REVIEW: After Half A Decade Removed From The Public Eye, Kendrick Lamar Returns With His Most Private LP Release ‘Mr. Morale & The Big Steppers’

On “DUCKWORTH.”, the final track from Kendrick Lamar’s Pulitzer prize-winning album DAMN., the Compton native revealed a story from his family past that sounds too consequential to be true. In this closing remark to the impeccable and historic 2017 LP, the massively accomplished orator details the crossing of paths between his father and the owner of his (now former) label/musical mentor Anthony “Top Dawg” Tiffith. Tiffith decides against a plot he had to rob the restaurant Kendrick’s father worked at, a plot that could have turned gruesome for Lamar’s father. This interaction occurs as Kendrick is just a young child, and the tale is summarized without mincing words: “If Anthony killed Duckie, Top Dawg could be serving life/while I grew up without a father, and die in a gunfight” the rapper spits out immediately followed by a resounding gunshot that spirals into the final moments of the record. 

It was a truly bewildering conclusion to the artist’s fourth studio album and a shocking divulgence for someone already so deep into a career of weaving impeccable stories. Though I never expected I would be left to wonder for 5 years and 1 month, I spent much of the subsequent days wondering: how much deeper could Kendrick Lamar go? How much more personal could the MC’s work possibly get?

Kendrick’s answer to this question comes to us in the form of a double album, Mr. Morale & The Big Steppers.

If it isn’t clear in the literal words of the opening track (“United In Grief”) on this final album under Top Dawg Entertainment, Kendrick has been going through something. And though Kendrick Lamar claims “1,855 days, [he’s] been going through something”, it becomes quickly apparent that he has been going through things for much of his life. 

Kendrick Lamar (Photo by Renell Medrano)

One thing it appears Kendrick Lamar has been grappling with in the time it took him to assemble this 73-minute barrage of personal inventory is his own status as a public figure. In many ways, fans of Kendrick Lamar have looked to him as a moral compass among a popular culture with few “pure” heroes left. As it only becomes easier to dig up the demons of our celebrity favorites, Kendrick has continued to uphold a distinctly admirable reputation and this is all before his artistic statements on larger societal failings often rooted in racism, classism, and spirituality that have positioned him as a generational thought leader. But with Mr. Morale, Kendrick seems to question if not outright reject this notion most notably on tracks like “Savior” over gorgeously sung backing vocals from Sam Dew and a constantly shifting instrumental.

On track two of disc two, Kendrick channels the words of playwright William Shakespeare over a piano ballad: “heavy is the head that chose to wear the crown”. It is a bleak and morose descent from the uptempo bounce of the latter disc’s opening track “Count Me Out”, a sharp correction of energy and vibe that occurs in multiple instances on this album. With these 18 songs presented through the lens of therapy both as an idea and as a personal practice for Kendrick, it makes sense that the narrative and the approach to his problems are non-linear. 

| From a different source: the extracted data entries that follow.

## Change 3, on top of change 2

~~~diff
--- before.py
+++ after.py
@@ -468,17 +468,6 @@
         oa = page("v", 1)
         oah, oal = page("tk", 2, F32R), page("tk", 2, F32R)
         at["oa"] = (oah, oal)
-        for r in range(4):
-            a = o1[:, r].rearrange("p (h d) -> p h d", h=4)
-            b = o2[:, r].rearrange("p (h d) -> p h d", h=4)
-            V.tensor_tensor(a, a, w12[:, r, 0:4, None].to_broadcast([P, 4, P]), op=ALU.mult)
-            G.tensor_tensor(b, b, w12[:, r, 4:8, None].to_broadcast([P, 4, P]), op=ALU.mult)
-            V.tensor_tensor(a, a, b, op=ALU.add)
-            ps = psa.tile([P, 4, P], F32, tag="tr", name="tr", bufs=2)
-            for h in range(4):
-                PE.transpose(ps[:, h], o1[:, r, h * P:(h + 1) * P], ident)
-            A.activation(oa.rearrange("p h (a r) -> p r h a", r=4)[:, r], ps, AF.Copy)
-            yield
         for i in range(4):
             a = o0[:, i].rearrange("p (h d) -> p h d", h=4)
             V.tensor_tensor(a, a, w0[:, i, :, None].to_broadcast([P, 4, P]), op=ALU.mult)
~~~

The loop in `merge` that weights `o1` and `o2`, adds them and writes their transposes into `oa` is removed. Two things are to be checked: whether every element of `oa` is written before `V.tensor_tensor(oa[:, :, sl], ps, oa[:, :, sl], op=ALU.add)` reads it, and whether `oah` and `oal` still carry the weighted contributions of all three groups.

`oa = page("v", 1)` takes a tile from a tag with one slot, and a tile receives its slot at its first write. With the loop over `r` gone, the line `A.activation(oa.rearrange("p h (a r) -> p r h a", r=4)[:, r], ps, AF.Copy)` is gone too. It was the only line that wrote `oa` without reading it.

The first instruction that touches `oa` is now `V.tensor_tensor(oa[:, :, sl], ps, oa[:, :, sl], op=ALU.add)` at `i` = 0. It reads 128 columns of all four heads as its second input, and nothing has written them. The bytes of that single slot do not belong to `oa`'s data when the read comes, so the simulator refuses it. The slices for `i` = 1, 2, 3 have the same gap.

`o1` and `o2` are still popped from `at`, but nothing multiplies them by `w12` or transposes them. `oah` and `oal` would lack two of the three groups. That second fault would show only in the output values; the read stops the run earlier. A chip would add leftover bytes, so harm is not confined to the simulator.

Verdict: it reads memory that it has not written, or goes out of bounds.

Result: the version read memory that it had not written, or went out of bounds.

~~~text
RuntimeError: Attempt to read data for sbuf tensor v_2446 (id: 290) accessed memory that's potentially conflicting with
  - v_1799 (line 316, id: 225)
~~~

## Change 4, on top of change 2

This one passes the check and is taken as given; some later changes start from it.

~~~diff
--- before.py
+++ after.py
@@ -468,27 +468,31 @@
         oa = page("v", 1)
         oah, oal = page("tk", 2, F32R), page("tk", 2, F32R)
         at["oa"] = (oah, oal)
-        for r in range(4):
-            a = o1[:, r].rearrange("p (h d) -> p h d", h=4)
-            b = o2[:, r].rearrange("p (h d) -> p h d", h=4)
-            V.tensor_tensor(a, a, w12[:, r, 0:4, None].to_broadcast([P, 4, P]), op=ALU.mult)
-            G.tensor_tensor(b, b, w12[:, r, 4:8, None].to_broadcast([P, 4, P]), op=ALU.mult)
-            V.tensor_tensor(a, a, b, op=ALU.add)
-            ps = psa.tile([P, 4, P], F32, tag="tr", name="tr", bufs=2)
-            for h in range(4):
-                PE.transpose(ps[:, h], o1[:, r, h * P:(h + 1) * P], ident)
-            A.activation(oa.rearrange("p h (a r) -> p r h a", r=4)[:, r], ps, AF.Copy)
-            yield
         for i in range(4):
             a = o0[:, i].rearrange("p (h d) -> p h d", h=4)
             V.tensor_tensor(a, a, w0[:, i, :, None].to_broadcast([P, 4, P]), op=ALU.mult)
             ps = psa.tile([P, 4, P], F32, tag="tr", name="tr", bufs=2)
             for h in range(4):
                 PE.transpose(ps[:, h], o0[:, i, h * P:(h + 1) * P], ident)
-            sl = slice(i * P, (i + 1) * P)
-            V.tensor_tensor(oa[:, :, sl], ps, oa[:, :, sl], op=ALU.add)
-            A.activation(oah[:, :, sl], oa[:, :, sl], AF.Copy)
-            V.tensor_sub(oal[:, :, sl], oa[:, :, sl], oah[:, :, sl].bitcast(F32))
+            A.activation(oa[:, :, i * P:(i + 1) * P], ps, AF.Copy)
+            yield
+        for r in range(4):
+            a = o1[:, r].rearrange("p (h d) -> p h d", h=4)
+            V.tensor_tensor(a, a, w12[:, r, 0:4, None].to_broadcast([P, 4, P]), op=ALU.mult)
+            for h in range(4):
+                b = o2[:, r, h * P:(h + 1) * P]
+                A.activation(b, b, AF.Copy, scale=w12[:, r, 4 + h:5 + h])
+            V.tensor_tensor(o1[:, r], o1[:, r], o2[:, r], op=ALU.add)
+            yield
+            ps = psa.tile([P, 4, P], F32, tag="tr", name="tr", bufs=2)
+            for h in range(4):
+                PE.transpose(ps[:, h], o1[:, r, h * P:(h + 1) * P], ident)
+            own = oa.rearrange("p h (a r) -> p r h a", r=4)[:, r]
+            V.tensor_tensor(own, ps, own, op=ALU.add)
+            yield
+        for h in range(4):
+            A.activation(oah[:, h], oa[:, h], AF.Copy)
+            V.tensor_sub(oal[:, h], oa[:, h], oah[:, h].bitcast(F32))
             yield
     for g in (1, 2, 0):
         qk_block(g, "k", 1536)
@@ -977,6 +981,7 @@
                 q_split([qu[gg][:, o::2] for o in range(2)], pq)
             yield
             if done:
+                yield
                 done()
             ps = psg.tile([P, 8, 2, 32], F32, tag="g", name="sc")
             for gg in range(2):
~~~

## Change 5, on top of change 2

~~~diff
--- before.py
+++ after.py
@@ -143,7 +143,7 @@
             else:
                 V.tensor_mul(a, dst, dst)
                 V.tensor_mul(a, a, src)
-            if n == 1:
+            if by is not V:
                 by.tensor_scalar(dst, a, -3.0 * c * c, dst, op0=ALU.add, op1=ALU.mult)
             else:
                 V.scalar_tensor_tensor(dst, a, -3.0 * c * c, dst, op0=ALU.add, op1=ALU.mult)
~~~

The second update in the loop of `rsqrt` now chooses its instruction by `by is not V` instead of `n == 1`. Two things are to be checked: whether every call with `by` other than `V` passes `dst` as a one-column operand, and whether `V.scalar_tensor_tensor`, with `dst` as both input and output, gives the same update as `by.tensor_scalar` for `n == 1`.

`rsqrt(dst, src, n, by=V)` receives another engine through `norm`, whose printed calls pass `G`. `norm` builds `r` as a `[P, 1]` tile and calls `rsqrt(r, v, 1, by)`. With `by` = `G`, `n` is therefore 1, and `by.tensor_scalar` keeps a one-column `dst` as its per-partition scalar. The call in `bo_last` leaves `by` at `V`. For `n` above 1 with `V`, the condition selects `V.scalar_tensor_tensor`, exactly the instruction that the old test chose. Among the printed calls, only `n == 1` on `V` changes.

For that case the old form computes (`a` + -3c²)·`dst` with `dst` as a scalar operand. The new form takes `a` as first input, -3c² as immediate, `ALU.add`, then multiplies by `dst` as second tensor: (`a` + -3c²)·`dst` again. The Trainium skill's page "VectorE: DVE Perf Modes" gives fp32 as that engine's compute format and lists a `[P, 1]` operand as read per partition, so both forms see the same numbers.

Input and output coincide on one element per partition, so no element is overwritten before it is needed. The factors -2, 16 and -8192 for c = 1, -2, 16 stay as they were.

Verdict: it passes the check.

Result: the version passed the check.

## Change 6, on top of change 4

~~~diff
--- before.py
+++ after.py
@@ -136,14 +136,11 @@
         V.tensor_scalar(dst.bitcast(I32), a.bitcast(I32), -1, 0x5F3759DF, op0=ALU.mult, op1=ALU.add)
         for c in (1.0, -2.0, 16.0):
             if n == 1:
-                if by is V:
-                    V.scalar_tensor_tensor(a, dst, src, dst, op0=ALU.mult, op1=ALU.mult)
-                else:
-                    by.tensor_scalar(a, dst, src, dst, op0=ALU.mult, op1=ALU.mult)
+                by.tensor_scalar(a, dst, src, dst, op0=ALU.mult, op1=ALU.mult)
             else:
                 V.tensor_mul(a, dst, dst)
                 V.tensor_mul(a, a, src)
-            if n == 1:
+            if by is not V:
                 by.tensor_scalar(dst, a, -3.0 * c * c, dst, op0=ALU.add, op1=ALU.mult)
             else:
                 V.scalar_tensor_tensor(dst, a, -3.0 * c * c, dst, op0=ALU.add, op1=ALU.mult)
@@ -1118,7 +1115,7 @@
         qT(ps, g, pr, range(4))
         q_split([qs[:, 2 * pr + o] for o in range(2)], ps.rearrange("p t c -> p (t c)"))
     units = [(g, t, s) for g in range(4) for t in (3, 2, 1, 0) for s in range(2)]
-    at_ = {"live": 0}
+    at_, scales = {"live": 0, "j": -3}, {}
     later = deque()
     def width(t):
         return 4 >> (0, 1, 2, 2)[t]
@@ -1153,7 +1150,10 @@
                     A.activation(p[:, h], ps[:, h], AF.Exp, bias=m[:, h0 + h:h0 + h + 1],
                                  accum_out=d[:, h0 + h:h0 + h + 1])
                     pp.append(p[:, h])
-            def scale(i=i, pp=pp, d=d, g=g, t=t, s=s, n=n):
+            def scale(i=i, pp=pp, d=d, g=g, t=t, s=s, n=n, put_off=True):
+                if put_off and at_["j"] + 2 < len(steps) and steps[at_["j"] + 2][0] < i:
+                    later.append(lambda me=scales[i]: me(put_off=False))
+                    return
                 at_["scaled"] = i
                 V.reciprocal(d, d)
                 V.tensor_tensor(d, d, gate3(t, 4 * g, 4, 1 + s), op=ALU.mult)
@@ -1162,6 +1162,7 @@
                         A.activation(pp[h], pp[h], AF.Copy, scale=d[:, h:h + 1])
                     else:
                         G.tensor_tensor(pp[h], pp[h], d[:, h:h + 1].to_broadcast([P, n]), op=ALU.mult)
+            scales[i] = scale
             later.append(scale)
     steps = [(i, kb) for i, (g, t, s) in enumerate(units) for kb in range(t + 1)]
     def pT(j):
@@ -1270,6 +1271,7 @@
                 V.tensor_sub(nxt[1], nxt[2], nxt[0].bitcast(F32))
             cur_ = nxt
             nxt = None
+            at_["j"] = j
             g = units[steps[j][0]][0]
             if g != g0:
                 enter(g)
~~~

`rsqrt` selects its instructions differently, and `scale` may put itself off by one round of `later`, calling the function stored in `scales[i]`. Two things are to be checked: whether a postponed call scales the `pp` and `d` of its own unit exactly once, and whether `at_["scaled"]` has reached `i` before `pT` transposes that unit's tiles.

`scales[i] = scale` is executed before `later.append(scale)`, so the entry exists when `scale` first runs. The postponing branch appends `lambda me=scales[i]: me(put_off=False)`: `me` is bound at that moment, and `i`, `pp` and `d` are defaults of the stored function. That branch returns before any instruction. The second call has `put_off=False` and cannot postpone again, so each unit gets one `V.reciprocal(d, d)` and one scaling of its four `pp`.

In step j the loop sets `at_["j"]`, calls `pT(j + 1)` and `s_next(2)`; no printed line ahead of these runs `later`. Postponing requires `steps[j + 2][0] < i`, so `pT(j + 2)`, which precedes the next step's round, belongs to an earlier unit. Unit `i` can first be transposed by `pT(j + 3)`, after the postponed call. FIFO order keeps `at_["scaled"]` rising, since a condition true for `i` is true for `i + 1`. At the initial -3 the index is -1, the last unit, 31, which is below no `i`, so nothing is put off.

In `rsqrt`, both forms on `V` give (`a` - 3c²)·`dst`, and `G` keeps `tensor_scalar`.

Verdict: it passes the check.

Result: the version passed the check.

One unsuspected common trope of Mr. Morale is the focus of sex. While it’s far from unheard of for Lamar to explore sexuality in fine detail (see: “These Walls”, the miraculously soulful fifth track from 2015’s To Pimp A Butterfly), he approaches this universal topic from an extremely nuanced angle that he and few artists in general ever touch. From the deeply confessional reflections on Kendrick’s uncle transitioning on “Auntie Diaries”, a song that has generated widespread controversy over its inclusion of homophobic slurs that Lamar condemns in the final verse; to the eerily haunting and conflicted recollections of Kendrick’s infidelity to his wife via his first sexual encounters with white women on “Worldwide Steppers”; to the absolutely gut-wrenching revelations of sexual abuse and molestation in Kendrick’s own family on “Mother I Sober”, sexual traumas and offenses play a vital role in Kendrick spilling his soul for the world to see.

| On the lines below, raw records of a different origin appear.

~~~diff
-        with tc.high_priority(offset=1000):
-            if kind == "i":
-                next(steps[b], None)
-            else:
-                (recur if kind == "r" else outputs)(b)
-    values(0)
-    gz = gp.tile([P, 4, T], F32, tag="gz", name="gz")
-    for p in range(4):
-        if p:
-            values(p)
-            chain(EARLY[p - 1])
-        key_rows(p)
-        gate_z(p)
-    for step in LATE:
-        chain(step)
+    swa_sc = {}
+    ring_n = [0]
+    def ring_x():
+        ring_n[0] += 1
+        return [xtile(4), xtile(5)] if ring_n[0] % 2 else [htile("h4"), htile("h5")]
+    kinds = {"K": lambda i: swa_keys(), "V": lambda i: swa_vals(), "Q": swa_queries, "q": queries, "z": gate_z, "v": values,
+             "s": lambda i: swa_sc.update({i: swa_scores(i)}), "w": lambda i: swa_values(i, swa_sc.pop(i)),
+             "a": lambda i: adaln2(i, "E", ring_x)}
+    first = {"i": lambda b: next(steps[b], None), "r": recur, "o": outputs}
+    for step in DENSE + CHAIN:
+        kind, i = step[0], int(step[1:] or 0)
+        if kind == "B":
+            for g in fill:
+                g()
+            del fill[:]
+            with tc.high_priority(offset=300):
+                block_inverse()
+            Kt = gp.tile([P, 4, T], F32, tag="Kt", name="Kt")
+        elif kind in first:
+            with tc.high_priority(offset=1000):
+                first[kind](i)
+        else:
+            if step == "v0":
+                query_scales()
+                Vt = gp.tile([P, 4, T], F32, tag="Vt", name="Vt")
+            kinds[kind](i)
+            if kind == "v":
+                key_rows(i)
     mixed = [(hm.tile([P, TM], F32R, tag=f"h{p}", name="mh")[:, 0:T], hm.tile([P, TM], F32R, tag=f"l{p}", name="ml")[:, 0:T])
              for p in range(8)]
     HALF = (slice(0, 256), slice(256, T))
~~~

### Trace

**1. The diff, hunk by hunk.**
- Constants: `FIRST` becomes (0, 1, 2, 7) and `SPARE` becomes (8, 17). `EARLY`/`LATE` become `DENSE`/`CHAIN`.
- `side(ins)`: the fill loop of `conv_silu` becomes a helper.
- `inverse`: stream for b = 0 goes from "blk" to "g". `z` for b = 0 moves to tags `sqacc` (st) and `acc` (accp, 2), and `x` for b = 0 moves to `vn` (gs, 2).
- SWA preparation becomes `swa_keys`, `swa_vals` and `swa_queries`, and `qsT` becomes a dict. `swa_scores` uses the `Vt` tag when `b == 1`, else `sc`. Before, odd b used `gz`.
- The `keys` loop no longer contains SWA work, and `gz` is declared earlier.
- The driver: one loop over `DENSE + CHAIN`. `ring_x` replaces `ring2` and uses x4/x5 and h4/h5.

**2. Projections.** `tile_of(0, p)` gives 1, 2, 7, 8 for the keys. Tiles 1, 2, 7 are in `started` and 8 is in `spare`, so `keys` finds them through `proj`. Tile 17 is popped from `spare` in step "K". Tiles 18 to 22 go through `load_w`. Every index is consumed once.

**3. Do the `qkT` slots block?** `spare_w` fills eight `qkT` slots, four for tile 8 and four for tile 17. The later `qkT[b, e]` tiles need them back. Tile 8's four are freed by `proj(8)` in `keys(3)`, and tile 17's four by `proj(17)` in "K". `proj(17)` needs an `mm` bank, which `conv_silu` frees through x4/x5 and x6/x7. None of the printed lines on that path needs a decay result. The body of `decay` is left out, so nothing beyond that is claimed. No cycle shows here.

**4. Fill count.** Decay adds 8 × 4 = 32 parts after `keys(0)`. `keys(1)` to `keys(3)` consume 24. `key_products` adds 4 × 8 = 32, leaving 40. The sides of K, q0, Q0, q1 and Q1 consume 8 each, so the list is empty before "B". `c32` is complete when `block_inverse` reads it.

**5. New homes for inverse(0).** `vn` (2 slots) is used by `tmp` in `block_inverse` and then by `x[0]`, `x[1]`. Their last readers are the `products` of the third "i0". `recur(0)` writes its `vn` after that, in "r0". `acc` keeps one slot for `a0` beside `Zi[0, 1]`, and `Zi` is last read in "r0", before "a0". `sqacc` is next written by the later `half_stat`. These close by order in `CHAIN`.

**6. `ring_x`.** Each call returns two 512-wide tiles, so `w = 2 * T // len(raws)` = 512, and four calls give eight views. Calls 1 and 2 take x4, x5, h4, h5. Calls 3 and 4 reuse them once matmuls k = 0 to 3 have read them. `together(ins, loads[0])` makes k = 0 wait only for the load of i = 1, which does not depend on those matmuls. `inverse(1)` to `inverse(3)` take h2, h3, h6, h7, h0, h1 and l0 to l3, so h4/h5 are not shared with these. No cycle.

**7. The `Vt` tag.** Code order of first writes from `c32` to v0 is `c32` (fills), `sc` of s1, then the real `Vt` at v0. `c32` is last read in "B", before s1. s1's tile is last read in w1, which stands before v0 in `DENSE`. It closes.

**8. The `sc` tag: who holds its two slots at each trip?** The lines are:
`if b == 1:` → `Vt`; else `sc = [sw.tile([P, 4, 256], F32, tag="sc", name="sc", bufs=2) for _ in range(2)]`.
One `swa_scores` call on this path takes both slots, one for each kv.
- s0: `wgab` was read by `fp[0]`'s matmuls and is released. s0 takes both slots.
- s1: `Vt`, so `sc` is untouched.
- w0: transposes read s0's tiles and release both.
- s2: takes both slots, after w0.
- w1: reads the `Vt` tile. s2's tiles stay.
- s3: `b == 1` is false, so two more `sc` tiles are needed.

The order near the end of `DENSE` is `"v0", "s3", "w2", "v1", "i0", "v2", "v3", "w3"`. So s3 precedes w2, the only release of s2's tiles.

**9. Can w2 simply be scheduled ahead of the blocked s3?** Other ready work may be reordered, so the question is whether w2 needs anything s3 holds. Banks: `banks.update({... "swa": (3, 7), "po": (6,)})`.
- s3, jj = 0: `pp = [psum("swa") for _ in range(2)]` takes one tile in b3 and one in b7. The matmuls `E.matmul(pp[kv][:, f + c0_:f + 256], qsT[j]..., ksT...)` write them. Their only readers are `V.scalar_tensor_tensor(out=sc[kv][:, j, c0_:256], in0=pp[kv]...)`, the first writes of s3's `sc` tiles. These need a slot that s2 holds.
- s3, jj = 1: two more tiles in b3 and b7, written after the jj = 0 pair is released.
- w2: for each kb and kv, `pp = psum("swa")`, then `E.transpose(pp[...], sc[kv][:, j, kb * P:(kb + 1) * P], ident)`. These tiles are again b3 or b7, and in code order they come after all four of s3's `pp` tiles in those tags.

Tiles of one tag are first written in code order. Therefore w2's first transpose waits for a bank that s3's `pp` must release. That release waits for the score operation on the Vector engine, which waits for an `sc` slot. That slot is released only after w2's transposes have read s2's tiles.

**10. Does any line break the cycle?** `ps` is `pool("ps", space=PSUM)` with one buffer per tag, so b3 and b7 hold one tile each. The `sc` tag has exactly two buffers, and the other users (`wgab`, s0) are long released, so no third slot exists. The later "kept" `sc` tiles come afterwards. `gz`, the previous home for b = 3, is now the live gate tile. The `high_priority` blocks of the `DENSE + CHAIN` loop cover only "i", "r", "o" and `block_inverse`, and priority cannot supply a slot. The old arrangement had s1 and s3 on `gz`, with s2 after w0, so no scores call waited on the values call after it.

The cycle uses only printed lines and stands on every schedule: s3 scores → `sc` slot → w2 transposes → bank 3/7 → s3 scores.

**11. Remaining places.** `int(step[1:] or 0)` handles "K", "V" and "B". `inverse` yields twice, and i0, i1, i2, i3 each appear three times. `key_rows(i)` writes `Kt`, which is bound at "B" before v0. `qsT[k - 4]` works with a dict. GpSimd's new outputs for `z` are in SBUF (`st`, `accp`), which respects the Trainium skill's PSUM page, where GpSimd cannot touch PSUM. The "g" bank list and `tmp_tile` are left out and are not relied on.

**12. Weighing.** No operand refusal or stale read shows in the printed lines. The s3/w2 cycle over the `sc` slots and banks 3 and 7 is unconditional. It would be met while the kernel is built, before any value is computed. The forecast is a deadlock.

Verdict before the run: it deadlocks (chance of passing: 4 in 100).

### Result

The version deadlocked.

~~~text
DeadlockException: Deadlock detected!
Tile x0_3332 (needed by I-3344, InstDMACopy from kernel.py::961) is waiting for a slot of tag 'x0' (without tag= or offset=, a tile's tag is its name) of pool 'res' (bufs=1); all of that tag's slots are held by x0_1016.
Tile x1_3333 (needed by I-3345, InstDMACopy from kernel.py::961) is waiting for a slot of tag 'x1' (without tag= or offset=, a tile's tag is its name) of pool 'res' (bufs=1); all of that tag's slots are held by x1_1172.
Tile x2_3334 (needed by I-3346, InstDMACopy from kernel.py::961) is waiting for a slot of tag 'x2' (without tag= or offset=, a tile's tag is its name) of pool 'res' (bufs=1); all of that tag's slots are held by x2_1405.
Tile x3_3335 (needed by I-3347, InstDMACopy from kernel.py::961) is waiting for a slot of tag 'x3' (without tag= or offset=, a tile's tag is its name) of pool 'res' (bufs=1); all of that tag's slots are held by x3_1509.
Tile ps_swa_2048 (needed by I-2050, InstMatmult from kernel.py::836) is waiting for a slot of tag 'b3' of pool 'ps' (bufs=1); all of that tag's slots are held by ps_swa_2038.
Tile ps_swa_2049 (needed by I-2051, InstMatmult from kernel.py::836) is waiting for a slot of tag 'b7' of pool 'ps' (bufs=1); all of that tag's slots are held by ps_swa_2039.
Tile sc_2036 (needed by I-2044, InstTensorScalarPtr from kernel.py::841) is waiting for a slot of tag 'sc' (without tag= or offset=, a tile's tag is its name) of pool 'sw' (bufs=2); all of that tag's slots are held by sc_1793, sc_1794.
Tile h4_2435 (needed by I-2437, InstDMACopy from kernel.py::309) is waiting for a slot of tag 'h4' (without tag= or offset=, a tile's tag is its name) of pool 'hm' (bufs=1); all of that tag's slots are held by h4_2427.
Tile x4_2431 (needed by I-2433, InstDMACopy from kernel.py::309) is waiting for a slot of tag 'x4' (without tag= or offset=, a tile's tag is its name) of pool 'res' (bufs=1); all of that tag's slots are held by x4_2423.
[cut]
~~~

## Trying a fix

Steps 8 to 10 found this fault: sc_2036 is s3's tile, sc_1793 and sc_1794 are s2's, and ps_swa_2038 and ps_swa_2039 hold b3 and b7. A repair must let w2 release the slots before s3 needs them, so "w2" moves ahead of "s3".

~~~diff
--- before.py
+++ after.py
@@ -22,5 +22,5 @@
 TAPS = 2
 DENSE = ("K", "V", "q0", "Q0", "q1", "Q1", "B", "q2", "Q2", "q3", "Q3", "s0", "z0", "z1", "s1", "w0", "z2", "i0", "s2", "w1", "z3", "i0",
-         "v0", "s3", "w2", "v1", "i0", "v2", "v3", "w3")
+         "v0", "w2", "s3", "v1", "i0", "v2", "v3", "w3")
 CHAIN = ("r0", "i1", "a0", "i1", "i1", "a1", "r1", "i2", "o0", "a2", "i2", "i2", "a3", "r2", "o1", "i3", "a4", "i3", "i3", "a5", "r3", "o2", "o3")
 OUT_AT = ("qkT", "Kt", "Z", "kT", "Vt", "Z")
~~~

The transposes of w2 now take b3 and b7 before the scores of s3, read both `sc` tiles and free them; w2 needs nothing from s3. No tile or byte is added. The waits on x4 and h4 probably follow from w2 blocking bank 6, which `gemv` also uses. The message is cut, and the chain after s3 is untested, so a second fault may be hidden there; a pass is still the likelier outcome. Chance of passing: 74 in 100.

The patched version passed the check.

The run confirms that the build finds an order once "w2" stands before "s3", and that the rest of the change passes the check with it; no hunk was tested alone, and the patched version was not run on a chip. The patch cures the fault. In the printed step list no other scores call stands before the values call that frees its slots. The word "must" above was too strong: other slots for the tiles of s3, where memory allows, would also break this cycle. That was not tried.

In the magnificent “Father Time”, my favorite cut from the 18-track work, I believe Kendrick Lamar utters the most imperative line when it comes to understanding Mr. Morale & The Big Steppers: “my life is a plot, twisted from directions that I can’t see”. For much of Kendrick’s discography up to this point, it seemed the well-traveled chronicler was obsessed with understanding why the world around him was the way it was. However, on Mr. Morale, he is grappling with the epiphany that we as flawed beings may have far less agency than we would hope or at least expect. With possibly his clearest opportunity yet to look externally (see: a once in a century global pandemic), Lamar has chosen to give us his most internally focused effort. It is uncomfortable yet therapeutic, offensive yet sincere, aggressive yet indescribably beautiful. As with most of Kendrick Lamar’s artistic statements, I find there is much intention in these contradictory feelings. 

Kendrick Lamar is complicated, and so are we. And so is my ever-growing love for, in my opinion, yet another masterpiece added to this remarkable solo discography.